KwaZulu-Natal, The Place of the Zulu, is an unbelievably diverse province. The altitudinal variation is extreme, and in a half-day drive one can go from a sub-alpine environment where several peaks reach over 3000 meters above sea-level, right down to the warm shores of the Indian Ocean. In between there’s a transition through the green, rolling ‘Midlands’, studded with wetlands and forest patches, while to the north-east the Maputaland coastal plain becomes progressively more lush and tropical. This diversity results in a large and varied birdlife component, with species to be seen ranging from the awesome Lammergeier at 3000 meters up in the Drakensberg to the equally impressive Palm-nut Vulture foraging for fruit among the giant Raffia Palms of Mtunzini on the shores of the Indian Ocean. This tour begins in the port city of Durban, and then takes in some of the gems of the South Coast, before heading inland to the Drakensberg massif, where the undoubted highlight is a day trip up Sani pass and into Lesotho. From there the route takes us back to the coast, taking in the iSimangaliso Wetland Park and the Sand Forests of Tembe Elephant Park, before a last stop in Wakkerstroom and an end in Johannesburg. The itinerary includes a chance to see all of the province’s specials, as well as a good range of endemics and near-endemics, and a large list of more widely-occurring species.

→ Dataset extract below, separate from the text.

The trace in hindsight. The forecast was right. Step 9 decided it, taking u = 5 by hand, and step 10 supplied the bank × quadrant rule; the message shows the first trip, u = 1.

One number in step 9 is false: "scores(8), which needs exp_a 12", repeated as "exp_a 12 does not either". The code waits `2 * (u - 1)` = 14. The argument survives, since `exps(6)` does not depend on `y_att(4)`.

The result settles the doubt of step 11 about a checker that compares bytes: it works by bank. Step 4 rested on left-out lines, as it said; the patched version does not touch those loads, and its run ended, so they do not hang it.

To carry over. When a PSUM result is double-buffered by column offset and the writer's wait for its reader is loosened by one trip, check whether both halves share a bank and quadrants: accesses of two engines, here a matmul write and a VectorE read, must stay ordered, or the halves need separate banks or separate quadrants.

We’ll all meet up in Umhlanga for the start of this epic birding tour, and should we have some time during the afternoon, we can kick things off with a short bit of birding at one of the sites nearby. We have an opportunity to start recording a number of the easier KwaZulu-Natal species such as Yellow and Southern Brown-throated Weaver, Yellow-bellied Greenbul, African Paradise Flycatcher, Grey Sunbird and Dark-backed Weaver. In the evening we’ll have dinner in town and get to know each other a bit before the tour kicks off in earnest the following day.

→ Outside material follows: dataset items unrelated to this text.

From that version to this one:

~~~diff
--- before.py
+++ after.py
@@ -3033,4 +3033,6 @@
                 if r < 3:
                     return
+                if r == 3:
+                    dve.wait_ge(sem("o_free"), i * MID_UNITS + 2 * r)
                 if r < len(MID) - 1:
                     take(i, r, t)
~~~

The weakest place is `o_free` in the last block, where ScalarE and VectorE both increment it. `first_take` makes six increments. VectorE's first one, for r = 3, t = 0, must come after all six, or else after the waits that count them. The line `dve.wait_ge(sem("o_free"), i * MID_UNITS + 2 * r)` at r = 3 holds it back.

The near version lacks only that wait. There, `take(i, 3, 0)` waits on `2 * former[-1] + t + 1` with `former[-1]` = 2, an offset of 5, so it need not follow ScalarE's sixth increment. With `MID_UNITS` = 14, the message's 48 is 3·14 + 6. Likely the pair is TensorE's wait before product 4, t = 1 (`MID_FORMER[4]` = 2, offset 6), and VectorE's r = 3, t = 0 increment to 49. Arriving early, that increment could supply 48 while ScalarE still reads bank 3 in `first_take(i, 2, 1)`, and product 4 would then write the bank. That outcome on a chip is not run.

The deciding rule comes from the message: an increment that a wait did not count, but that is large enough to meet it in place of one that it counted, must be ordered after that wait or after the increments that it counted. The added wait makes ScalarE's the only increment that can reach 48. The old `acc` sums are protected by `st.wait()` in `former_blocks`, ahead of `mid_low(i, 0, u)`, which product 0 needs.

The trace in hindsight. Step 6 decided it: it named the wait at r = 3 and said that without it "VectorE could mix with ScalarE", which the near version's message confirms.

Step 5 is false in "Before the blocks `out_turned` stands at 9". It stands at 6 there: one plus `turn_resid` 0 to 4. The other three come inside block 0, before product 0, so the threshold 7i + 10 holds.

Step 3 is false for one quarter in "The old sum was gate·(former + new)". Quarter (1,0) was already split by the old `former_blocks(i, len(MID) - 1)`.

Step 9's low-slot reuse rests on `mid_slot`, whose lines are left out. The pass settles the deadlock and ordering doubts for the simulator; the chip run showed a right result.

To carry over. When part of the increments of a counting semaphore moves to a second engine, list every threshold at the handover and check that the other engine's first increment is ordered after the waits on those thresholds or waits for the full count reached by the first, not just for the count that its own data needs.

We’ll have a fairly interesting drive heading south along the coast, with our first birding stop being at Vernon Crooks Nature Reserve. This small reserve holds some interesting species such as Green Malkoha, Red-fronted Tinkerbird, Grey Waxbill, Dark-backed Weaver, Grey Crowned Crane, Lazy Cisticola and Amethyst Sunbird. From here we’ll visit a few smaller sites where we stand a chance of locating Brown Scrub-Robin, Red-capped Robin-Chat, Narina Trogon, Trumpeter Hornbill, and with luck, Magpie Mannikin. We’ll overnight at Oribi Gorge, with this area having some spectacular views of the gorge and several excellent species, with the grassland at the top playing host to Zitting Cisticola, Cape Grassbird and Black Sparrowhawk, whilst the next morning will be spent exploring the forests below.

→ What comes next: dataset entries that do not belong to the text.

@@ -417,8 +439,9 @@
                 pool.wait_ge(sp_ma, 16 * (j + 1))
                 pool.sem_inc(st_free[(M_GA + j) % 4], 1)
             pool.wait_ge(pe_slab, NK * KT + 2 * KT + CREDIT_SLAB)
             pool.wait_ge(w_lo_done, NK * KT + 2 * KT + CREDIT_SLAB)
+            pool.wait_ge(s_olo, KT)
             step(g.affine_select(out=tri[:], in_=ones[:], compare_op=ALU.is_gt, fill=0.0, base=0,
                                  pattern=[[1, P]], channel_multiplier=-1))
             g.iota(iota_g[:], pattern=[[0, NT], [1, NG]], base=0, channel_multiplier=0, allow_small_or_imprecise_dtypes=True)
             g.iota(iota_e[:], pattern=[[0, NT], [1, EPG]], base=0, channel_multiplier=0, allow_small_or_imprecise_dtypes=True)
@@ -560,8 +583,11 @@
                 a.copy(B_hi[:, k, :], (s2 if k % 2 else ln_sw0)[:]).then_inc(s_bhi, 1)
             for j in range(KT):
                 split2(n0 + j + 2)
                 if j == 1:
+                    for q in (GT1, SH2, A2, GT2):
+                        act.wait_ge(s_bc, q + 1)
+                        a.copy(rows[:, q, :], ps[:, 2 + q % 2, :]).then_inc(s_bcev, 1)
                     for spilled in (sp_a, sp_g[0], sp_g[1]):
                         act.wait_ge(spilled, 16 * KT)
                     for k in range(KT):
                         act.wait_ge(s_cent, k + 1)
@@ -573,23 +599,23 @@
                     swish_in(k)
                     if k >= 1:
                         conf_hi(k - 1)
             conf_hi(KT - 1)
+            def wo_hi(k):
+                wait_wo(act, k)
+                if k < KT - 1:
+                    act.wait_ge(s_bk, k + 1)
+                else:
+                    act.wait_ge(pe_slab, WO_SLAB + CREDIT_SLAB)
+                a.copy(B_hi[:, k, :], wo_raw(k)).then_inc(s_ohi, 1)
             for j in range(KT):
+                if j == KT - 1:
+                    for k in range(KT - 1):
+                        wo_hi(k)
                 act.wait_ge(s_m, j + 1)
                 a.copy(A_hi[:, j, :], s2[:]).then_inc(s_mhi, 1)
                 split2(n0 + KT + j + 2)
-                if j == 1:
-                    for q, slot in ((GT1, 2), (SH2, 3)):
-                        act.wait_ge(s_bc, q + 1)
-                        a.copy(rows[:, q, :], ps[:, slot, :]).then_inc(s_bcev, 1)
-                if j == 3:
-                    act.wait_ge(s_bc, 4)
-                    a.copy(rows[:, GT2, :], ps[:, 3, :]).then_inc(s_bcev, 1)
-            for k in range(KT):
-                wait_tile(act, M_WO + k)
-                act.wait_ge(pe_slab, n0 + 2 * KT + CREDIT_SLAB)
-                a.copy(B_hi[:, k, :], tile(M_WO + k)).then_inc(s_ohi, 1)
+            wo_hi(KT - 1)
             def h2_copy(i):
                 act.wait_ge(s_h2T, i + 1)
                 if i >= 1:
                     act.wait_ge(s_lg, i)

We’ll be up fairly early and will head down into the gorge itself to search for a few of the more interesting species found within the forests below. Although the birding here can be quite difficult, it holds several interesting bird species such as Grey Waxbill, Olive Sunbird, African Crowned Eagle, African Goshawk, African Firefinch, and possibly Knysna Woodpecker, a fantastic bird which that reaches the northern point of its range here. From here we’ll make our way through to Underberg in the foothills of the Southern Drakensberg. We’ll have some time to settle in and perhaps do some casual birding in and around town to end off the day.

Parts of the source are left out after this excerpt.